Stored data entries>
──────────

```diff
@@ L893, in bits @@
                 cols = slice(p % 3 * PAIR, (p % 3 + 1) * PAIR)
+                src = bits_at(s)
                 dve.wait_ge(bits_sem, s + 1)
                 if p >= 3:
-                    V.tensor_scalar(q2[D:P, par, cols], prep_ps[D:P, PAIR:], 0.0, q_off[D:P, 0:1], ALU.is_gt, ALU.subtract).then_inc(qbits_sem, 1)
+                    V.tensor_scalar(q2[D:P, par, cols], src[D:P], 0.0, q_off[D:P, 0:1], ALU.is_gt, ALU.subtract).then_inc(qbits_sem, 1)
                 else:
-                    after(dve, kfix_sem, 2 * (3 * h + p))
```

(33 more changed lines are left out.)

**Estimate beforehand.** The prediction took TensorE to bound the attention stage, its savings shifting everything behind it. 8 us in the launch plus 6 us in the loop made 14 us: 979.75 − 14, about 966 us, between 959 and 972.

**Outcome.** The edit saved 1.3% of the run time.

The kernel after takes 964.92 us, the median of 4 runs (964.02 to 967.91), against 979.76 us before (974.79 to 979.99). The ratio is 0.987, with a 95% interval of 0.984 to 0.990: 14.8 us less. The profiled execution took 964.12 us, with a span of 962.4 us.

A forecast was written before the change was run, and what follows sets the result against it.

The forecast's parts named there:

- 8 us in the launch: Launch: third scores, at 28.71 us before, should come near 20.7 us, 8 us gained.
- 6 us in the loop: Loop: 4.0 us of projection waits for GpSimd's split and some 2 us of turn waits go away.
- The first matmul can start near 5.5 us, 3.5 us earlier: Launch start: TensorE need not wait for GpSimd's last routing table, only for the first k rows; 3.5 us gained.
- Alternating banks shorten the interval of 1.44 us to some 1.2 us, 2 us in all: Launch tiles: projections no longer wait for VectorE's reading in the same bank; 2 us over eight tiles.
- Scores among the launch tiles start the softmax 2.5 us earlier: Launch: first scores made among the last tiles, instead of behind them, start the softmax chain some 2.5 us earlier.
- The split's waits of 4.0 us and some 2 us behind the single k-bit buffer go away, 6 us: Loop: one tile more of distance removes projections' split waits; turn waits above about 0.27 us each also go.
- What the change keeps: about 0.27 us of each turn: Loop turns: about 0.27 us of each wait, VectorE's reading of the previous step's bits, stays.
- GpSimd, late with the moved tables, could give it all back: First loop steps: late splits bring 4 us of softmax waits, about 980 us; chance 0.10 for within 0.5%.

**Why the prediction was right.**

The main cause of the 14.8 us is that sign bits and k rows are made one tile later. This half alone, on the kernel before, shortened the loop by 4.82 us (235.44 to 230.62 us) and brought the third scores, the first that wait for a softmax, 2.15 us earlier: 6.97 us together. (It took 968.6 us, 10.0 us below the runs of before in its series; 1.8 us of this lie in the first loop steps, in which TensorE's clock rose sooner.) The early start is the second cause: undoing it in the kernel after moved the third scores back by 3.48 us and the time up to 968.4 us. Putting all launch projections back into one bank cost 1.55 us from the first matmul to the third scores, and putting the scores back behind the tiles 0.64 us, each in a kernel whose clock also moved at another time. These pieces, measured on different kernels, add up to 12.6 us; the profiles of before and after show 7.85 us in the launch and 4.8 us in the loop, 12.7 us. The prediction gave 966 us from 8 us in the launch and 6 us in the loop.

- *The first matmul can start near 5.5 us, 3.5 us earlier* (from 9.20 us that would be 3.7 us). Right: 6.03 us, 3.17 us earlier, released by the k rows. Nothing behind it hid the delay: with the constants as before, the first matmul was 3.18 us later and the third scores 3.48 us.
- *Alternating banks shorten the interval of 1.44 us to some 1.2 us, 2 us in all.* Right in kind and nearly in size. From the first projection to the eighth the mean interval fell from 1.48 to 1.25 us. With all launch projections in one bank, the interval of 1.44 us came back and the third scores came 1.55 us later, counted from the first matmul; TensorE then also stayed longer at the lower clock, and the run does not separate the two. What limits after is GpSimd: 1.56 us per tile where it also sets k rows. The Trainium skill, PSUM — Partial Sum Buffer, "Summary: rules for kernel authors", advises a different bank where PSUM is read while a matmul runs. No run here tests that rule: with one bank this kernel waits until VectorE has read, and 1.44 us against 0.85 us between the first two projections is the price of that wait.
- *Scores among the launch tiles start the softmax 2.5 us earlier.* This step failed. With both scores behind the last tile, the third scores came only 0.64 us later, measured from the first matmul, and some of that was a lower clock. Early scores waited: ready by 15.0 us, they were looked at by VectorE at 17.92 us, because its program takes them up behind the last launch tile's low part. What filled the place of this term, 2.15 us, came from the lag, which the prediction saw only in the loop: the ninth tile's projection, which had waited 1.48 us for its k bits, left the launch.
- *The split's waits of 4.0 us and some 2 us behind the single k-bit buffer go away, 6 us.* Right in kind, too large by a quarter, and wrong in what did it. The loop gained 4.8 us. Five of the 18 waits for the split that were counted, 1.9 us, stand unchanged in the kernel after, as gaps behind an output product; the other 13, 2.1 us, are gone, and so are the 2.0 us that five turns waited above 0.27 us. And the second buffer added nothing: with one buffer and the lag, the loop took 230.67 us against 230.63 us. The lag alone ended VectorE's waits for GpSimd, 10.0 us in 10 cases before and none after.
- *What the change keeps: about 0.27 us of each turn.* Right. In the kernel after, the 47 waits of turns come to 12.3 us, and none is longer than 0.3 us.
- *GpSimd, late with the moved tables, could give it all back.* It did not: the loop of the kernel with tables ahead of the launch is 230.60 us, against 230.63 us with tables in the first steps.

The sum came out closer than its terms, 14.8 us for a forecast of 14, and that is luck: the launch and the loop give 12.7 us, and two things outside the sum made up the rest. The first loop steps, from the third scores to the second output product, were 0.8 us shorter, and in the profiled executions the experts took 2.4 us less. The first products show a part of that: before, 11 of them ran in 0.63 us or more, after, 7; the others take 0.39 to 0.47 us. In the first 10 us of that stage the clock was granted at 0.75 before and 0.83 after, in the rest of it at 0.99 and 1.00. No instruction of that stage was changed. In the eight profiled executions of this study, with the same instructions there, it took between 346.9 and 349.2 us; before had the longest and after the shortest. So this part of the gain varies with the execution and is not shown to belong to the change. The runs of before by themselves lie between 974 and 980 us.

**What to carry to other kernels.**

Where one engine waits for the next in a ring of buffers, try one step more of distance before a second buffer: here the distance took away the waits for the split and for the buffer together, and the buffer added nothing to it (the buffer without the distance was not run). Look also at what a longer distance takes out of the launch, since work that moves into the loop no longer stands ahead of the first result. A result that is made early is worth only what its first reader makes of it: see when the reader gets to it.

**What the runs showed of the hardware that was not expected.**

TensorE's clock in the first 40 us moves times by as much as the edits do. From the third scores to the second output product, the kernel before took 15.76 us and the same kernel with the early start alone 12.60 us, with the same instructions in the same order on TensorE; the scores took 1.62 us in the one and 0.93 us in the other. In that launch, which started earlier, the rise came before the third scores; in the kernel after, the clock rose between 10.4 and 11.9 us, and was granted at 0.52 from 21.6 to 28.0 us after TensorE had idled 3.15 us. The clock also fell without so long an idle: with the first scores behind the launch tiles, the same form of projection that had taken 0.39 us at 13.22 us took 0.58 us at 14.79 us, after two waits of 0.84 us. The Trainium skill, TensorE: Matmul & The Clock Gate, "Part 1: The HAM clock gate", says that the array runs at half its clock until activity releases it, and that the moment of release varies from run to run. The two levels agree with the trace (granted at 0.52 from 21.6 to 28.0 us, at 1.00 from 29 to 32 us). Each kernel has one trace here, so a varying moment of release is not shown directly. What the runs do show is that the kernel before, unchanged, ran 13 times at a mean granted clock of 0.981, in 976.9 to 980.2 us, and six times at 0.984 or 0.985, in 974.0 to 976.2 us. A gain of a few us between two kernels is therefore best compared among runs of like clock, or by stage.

──────────

ABOUT THIS TASK>
Using the same words as the original, repeat the records above.

THE COMPLETED TASK>
```diff
@@ L893, in bits @@
                 cols = slice(p % 3 * PAIR, (p % 3 + 1) * PAIR)
+                src = bits_at(s)
                 dve.wait_ge(bits_sem, s + 1)
                 if p >= 3:
-                    V.tensor_scalar(q2[D:P, par, cols], prep_ps[D:P, PAIR:], 0.0, q_off[D:P, 0:1], ALU.is_gt, ALU.subtract).then_inc(qbits_sem, 1)
+                    V.tensor_scalar(q2[D:P, par, cols], src[D:P], 0.0, q_off[D:P, 0:1], ALU.is_gt, ALU.subtract).then_inc(qbits_sem, 1)
                 else:
-                    after(dve, kfix_sem, 2 * (3 * h + p))
```

(33 more changed lines are left out.)

**Estimate beforehand.** The prediction took TensorE to bound the attention stage, its savings shifting everything behind it. 8 us in the launch plus 6 us in the loop made 14 us: 979.75 − 14, about 966 us, between 959 and 972.

**Outcome.** The edit saved 1.3% of the run time.

The kernel after takes 964.92 us, the median of 4 runs (964.02 to 967.91), against 979.76 us before (974.79 to 979.99). The ratio is 0.987, with a 95% interval of 0.984 to 0.990: 14.8 us less. The profiled execution took 964.12 us, with a span of 962.4 us.

A forecast was written before the change was run, and what follows sets the result against it.

The forecast's parts named there:

- 8 us in the launch: Launch: third scores, at 28.71 us before, should come near 20.7 us, 8 us gained.
- 6 us in the loop: Loop: 4.0 us of projection waits for GpSimd's split and some 2 us of turn waits go away.
- The first matmul can start near 5.5 us, 3.5 us earlier: Launch start: TensorE need not wait for GpSimd's last routing table, only for the first k rows; 3.5 us gained.
- Alternating banks shorten the interval of 1.44 us to some 1.2 us, 2 us in all: Launch tiles: projections no longer wait for VectorE's reading in the same bank; 2 us over eight tiles.
- Scores among the launch tiles start the softmax 2.5 us earlier: Launch: first scores made among the last tiles, instead of behind them, start the softmax chain some 2.5 us earlier.
- The split's waits of 4.0 us and some 2 us behind the single k-bit buffer go away, 6 us: Loop: one tile more of distance removes projections' split waits; turn waits above about 0.27 us each also go.
- What the change keeps: about 0.27 us of each turn: Loop turns: about 0.27 us of each wait, VectorE's reading of the previous step's bits, stays.
- GpSimd, late with the moved tables, could give it all back: First loop steps: late splits bring 4 us of softmax waits, about 980 us; chance 0.10 for within 0.5%.

**Why the prediction was right.**

The main cause of the 14.8 us is that sign bits and k rows are made one tile later. This half alone, on the kernel before, shortened the loop by 4.82 us (235.44 to 230.62 us) and brought the third scores, the first that wait for a softmax, 2.15 us earlier: 6.97 us together. (It took 968.6 us, 10.0 us below the runs of before in its series; 1.8 us of this lie in the first loop steps, in which TensorE's clock rose sooner.) The early start is the second cause: undoing it in the kernel after moved the third scores back by 3.48 us and the time up to 968.4 us. Putting all launch projections back into one bank cost 1.55 us from the first matmul to the third scores, and putting the scores back behind the tiles 0.64 us, each in a kernel whose clock also moved at another time. These pieces, measured on different kernels, add up to 12.6 us; the profiles of before and after show 7.85 us in the launch and 4.8 us in the loop, 12.7 us. The prediction gave 966 us from 8 us in the launch and 6 us in the loop.

- *The first matmul can start near 5.5 us, 3.5 us earlier* (from 9.20 us that would be 3.7 us). Right: 6.03 us, 3.17 us earlier, released by the k rows. Nothing behind it hid the delay: with the constants as before, the first matmul was 3.18 us later and the third scores 3.48 us.
- *Alternating banks shorten the interval of 1.44 us to some 1.2 us, 2 us in all.* Right in kind and nearly in size. From the first projection to the eighth the mean interval fell from 1.48 to 1.25 us. With all launch projections in one bank, the interval of 1.44 us came back and the third scores came 1.55 us later, counted from the first matmul; TensorE then also stayed longer at the lower clock, and the run does not separate the two. What limits after is GpSimd: 1.56 us per tile where it also sets k rows. The Trainium skill, PSUM — Partial Sum Buffer, "Summary: rules for kernel authors", advises a different bank where PSUM is read while a matmul runs. No run here tests that rule: with one bank this kernel waits until VectorE has read, and 1.44 us against 0.85 us between the first two projections is the price of that wait.
- *Scores among the launch tiles start the softmax 2.5 us earlier.* This step failed. With both scores behind the last tile, the third scores came only 0.64 us later, measured from the first matmul, and some of that was a lower clock. Early scores waited: ready by 15.0 us, they were looked at by VectorE at 17.92 us, because its program takes them up behind the last launch tile's low part. What filled the place of this term, 2.15 us, came from the lag, which the prediction saw only in the loop: the ninth tile's projection, which had waited 1.48 us for its k bits, left the launch.
- *The split's waits of 4.0 us and some 2 us behind the single k-bit buffer go away, 6 us.* Right in kind, too large by a quarter, and wrong in what did it. The loop gained 4.8 us. Five of the 18 waits for the split that were counted, 1.9 us, stand unchanged in the kernel after, as gaps behind an output product; the other 13, 2.1 us, are gone, and so are the 2.0 us that five turns waited above 0.27 us. And the second buffer added nothing: with one buffer and the lag, the loop took 230.67 us against 230.63 us. The lag alone ended VectorE's waits for GpSimd, 10.0 us in 10 cases before and none after.
- *What the change keeps: about 0.27 us of each turn.* Right. In the kernel after, the 47 waits of turns come to 12.3 us, and none is longer than 0.3 us.
- *GpSimd, late with the moved tables, could give it all back.* It did not: the loop of the kernel with tables ahead of the launch is 230.60 us, against 230.63 us with tables in the first steps.

The sum came out closer than its terms, 14.8 us for a forecast of 14, and that is luck: the launch and the loop give 12.7 us, and two things outside the sum made up the rest. The first loop steps, from the third scores to the second output product, were 0.8 us shorter, and in the profiled executions the experts took 2.4 us less. The first products show a part of that: before, 11 of them ran in 0.63 us or more, after, 7; the others take 0.39 to 0.47 us. In the first 10 us of that stage the clock was granted at 0.75 before and 0.83 after, in the rest of it at 0.99 and 1.00. No instruction of that stage was changed. In the eight profiled executions of this study, with the same instructions there, it took between 346.9 and 349.2 us; before had the longest and after the shortest. So this part of the gain varies with the execution and is not shown to belong to the change. The runs of before by themselves lie between 974 and 980 us.

**What to carry to other kernels.**

Where one engine waits for the next in a ring of buffers, try one step more of distance before a second buffer: here the distance took away the waits for the split and for the buffer together, and the buffer added nothing to it (the buffer without the distance was not run). Look also at what a longer distance takes out of the launch, since work that moves into the loop no longer stands ahead of the first result. A result that is made early is worth only what its first reader makes of it: see when the reader gets to it.

**What the runs showed of the hardware that was not expected.**

TensorE's clock in the first 40 us moves times by as much as the edits do. From the third scores to the second output product, the kernel before took 15.76 us and the same kernel with the early start alone 12.60 us, with the same instructions in the same order on TensorE; the scores took 1.62 us in the one and 0.93 us in the other. In that launch, which started earlier, the rise came before the third scores; in the kernel after, the clock rose between 10.4 and 11.9 us, and was granted at 0.52 from 21.6 to 28.0 us after TensorE had idled 3.15 us. The clock also fell without so long an idle: with the first scores behind the launch tiles, the same form of projection that had taken 0.39 us at 13.22 us took 0.58 us at 14.79 us, after two waits of 0.84 us. The Trainium skill, TensorE: Matmul & The Clock Gate, "Part 1: The HAM clock gate", says that the array runs at half its clock until activity releases it, and that the moment of release varies from run to run. The two levels agree with the trace (granted at 0.52 from 21.6 to 28.0 us, at 1.00 from 29 to 32 us). Each kernel has one trace here, so a varying moment of release is not shown directly. What the runs do show is that the kernel before, unchanged, ran 13 times at a mean granted clock of 0.981, in 976.9 to 980.2 us, and six times at 0.984 or 0.985, in 974.0 to 976.2 us. A gain of a few us between two kernels is therefore best compared among runs of like clock, or by stage.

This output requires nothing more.